La Vénus de Willendorf, XXIIIe millénaire avant JC. Les déesses de Tell Halaf, VIe millénaire avant JC. L’enfant nu égyptien, IIIe millénaire avant JC. L’Hermès de Praxitèle, IVe siècle avant JC. La Vénus de Milo, anonyme, Ier siècle avant JC. Le Triomphe de Neptune et d’Amphitrite, anonyme, IVe siècle après JC. La Naissance de Vénus, de Botticelli, XVe siècle. La Création d’Adam, de Michel-Ange, XVIe siècle. L’Amour victorieux, du Caravage, XVIe siècle. L’éducation de Marie de Médicis, de Rubens, XVIIe siècle. Bethsabée au bain, de Rembrandt, XVIIe siècle. Le Bain turc, d’Ingres, XIXe siècle. La Maja nue, de Goya, XVIIIe siècle. L’Odalisque blonde, de Boucher, XVIIIe siècle. L’Âge d’Airain, de Rodin, XIXe siècle. Le Nu bleu, de Picasso, XXe siècle. Une première, de Zorn, fin XIXe et début XXe siècle. Le Jeune homme indolent, de Lyman, XXe siècle. Lovely Lover, de Dong Xiwen, XXe siècle. La Vénus au papillon, de Parmiggiani, XXe siècle.
Bien.
Alors, messieurs dames de l’Île-des-Sœurs, je vous demande, qu’ont en commun ces objets? Mais ce sont des œuvres d’art, voyons, me répondez-vous sur un ton un peu agacé. Et leurs concepteurs?
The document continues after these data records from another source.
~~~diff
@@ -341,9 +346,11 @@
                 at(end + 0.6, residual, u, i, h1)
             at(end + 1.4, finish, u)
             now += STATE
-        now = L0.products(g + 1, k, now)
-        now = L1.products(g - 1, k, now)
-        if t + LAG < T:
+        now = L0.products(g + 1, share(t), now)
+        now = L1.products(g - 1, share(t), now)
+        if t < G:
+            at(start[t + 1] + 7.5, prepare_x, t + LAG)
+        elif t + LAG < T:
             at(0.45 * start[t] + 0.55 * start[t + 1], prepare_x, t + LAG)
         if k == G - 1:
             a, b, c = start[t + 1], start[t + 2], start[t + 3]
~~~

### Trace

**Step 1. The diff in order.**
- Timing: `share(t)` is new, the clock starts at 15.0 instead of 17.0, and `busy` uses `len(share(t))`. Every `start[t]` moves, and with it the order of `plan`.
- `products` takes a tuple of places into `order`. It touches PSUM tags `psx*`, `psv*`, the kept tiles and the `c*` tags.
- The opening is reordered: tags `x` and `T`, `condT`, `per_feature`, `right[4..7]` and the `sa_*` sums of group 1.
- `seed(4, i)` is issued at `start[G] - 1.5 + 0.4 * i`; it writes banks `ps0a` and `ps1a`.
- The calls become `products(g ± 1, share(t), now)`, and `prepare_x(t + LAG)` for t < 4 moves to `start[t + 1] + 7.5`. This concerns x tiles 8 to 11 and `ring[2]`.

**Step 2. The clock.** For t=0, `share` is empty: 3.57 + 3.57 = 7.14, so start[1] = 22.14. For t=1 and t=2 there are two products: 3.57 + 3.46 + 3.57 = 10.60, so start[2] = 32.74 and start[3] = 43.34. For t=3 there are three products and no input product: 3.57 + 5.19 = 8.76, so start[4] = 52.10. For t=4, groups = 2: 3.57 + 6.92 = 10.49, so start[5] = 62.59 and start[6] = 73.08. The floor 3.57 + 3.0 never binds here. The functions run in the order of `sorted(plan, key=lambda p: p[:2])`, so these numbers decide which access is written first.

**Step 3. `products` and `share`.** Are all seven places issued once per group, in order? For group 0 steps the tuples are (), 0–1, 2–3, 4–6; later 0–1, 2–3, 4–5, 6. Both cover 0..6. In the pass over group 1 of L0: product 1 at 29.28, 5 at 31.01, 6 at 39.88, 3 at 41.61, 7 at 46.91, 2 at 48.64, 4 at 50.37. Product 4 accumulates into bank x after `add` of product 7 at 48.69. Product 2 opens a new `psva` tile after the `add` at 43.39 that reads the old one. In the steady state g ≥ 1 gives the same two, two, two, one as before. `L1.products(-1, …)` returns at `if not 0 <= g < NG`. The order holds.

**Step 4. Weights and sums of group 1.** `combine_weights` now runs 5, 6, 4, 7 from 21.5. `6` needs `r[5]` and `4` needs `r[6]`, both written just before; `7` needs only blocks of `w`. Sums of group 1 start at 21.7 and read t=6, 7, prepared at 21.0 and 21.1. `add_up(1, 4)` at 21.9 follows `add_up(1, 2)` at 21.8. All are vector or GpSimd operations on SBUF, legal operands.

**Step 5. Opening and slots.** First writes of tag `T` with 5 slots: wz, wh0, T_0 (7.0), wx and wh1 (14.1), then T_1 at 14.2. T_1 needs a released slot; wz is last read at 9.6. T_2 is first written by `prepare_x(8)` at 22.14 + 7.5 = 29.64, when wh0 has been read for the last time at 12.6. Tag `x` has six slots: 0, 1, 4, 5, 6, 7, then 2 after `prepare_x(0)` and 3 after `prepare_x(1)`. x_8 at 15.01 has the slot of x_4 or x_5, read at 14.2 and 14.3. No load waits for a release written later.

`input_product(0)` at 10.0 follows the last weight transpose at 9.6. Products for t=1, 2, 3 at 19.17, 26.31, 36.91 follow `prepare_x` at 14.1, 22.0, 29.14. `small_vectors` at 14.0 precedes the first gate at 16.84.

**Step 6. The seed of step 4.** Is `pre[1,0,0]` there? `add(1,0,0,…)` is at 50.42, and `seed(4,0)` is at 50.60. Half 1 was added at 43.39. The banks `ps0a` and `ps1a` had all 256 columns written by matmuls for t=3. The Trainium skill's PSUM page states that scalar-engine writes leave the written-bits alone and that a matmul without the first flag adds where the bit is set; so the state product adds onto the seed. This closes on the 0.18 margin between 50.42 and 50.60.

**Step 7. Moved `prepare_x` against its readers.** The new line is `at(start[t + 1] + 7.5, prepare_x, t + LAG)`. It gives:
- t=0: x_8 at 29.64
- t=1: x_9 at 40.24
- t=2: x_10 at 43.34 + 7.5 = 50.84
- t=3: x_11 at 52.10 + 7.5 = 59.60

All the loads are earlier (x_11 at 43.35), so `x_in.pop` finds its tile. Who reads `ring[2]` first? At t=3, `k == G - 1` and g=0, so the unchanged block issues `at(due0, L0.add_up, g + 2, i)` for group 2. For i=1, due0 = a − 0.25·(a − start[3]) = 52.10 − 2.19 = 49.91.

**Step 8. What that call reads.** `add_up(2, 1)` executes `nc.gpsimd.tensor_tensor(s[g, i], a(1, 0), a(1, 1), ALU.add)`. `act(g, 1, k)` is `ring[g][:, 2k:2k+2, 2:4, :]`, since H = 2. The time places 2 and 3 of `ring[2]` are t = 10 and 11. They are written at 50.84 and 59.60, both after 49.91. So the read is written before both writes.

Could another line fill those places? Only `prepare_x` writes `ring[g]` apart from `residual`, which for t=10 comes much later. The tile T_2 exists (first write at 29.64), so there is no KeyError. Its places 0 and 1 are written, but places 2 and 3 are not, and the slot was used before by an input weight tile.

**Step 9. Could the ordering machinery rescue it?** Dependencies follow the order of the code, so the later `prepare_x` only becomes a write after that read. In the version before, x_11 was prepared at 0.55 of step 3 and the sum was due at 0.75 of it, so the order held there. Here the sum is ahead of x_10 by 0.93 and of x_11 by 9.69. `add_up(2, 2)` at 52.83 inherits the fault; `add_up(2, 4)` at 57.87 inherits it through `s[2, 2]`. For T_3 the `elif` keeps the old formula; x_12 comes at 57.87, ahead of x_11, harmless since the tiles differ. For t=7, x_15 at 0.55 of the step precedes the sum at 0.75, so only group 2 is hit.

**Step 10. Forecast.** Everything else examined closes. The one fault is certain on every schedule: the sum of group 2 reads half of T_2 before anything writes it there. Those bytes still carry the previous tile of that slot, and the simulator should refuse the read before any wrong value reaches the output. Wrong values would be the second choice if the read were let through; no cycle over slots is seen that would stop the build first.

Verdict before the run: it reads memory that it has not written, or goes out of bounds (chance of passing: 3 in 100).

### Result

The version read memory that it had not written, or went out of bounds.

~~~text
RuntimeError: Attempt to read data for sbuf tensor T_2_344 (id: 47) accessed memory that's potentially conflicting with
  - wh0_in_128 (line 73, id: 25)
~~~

Des artistes, bien sûr; certains très connus, d’autres moins. Diriez-vous que ces œuvres d’art sont des chefs-d’œuvre? Si vous le dites . . . D’après vous, les artistes qui les ont créés, méritent-ils notre respect parce qu’ils ont fait œuvre de civilisation? Peut-être . . . Grâce à eux, vivons-nous dans un monde meilleur, moins superstitieux, moins brutal, plus beau, plus tolérant? Vu comme ça . . . Si l’occasion se présentait, accueilleriez-vous ces chefs-d’œuvre dans votre quartier? Euh, à vrai dire . . . Quoi? Y a-t-il un problème? C’est que . . . vous comprenez . . . toutes ces œuvres sont des nus . . . Et alors? C’est que, nous, à l’île-des-Sœurs, nous n’aimons pas trop ces icônes qui pervertissent nos enfants.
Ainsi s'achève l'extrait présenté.